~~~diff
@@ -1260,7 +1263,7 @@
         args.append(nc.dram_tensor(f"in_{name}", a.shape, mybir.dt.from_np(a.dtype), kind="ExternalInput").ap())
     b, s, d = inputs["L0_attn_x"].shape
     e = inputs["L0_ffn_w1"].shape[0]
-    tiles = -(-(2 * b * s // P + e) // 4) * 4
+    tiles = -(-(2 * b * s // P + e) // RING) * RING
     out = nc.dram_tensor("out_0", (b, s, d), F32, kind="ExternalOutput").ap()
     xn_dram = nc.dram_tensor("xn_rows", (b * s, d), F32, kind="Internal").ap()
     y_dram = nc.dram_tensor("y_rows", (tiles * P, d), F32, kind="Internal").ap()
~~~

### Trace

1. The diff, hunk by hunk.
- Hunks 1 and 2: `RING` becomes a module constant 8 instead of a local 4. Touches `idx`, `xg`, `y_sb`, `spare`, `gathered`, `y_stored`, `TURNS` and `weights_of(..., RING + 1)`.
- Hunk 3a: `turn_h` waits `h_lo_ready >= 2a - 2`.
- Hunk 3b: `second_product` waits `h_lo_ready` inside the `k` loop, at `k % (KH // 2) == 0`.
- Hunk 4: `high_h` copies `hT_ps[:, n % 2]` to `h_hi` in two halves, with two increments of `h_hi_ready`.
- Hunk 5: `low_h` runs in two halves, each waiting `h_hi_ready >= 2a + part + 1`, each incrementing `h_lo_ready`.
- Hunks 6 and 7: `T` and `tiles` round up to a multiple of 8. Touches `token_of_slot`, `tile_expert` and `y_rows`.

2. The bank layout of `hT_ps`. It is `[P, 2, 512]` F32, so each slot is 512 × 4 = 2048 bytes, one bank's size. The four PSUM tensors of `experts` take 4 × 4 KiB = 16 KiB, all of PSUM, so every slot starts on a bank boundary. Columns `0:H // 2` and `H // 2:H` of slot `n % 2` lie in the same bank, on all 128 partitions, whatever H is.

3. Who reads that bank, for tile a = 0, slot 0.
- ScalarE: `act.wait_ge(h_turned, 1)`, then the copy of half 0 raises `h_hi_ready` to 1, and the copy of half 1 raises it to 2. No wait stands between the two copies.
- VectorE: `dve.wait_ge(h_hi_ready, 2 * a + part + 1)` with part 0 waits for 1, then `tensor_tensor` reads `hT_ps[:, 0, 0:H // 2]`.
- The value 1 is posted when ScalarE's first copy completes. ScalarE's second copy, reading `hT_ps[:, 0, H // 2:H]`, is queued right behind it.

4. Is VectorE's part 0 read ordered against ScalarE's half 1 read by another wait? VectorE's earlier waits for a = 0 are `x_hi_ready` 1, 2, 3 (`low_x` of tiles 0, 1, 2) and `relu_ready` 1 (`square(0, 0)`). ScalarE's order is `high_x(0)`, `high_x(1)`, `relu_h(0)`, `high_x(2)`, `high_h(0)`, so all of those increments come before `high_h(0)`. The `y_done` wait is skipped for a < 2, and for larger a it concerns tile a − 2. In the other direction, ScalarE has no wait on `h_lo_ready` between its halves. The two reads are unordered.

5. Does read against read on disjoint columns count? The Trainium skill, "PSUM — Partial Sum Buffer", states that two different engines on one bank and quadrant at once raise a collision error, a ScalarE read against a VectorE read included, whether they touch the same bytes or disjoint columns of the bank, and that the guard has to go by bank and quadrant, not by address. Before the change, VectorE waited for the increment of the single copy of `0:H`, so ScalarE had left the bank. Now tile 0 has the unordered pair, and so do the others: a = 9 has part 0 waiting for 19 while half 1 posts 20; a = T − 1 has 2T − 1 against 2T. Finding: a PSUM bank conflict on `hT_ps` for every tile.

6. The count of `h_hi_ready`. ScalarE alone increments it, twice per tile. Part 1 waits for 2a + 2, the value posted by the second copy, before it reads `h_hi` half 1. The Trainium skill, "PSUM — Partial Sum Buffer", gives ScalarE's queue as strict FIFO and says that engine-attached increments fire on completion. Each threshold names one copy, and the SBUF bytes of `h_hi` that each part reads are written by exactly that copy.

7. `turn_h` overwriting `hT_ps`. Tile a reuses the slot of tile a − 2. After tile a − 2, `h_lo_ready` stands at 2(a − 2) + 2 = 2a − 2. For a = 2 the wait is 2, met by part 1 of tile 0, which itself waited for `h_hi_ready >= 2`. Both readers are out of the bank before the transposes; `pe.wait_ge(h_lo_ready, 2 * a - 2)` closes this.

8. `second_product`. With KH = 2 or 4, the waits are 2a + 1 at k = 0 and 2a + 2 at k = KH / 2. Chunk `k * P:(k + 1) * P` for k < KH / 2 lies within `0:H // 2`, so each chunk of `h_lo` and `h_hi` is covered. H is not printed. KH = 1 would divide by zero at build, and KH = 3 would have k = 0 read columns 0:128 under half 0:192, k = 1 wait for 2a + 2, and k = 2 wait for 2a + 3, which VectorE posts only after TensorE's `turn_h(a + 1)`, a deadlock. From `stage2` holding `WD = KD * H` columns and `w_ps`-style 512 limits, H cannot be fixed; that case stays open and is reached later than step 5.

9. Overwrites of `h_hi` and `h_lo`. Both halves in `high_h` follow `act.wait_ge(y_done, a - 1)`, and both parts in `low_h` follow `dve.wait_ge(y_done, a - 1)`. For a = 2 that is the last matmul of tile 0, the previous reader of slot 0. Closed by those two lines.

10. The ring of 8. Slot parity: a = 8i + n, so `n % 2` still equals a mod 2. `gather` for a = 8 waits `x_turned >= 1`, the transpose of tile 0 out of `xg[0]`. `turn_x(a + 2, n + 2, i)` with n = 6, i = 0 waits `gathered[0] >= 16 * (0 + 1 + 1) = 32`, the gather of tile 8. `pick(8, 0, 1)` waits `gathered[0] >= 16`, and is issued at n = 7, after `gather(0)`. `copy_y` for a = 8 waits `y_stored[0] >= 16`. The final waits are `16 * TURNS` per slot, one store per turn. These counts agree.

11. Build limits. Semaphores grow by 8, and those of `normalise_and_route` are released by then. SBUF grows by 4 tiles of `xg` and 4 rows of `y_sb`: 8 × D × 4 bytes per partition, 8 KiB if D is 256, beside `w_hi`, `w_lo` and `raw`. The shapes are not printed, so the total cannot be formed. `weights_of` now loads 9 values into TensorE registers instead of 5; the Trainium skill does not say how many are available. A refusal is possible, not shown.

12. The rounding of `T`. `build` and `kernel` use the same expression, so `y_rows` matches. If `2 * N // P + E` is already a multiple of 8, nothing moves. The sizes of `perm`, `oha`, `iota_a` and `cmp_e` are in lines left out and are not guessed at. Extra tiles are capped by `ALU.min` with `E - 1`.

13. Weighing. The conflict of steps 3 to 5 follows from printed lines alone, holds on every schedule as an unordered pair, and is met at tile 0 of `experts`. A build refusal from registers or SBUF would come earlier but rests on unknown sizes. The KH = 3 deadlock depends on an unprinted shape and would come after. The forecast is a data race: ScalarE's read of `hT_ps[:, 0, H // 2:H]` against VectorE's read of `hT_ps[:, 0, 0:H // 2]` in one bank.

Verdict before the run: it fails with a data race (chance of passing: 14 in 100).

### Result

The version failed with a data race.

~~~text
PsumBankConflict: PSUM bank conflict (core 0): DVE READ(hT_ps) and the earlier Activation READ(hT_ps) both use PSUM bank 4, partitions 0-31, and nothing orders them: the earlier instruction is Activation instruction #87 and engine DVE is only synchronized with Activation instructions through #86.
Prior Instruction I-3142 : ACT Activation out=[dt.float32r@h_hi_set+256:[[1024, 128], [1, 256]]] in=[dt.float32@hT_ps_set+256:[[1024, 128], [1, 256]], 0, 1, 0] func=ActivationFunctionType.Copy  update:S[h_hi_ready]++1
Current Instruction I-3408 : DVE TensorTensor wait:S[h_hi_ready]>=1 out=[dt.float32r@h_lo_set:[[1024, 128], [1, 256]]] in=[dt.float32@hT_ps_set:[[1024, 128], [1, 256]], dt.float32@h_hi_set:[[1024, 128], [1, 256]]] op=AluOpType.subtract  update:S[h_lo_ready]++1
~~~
= = = = =
# [Required action]
When you find a line in the records that contains the word "copies", copy it.

# [Answer space]
- Hunk 4: `high_h` copies `hT_ps[:, n % 2]` to `h_hi` in two halves, with two increments of `h_hi_ready`.
- ScalarE: `act.wait_ge(h_turned, 1)`, then the copy of half 0 raises `h_hi_ready` to 1, and the copy of half 1 raises it to 2. No wait stands between the two copies.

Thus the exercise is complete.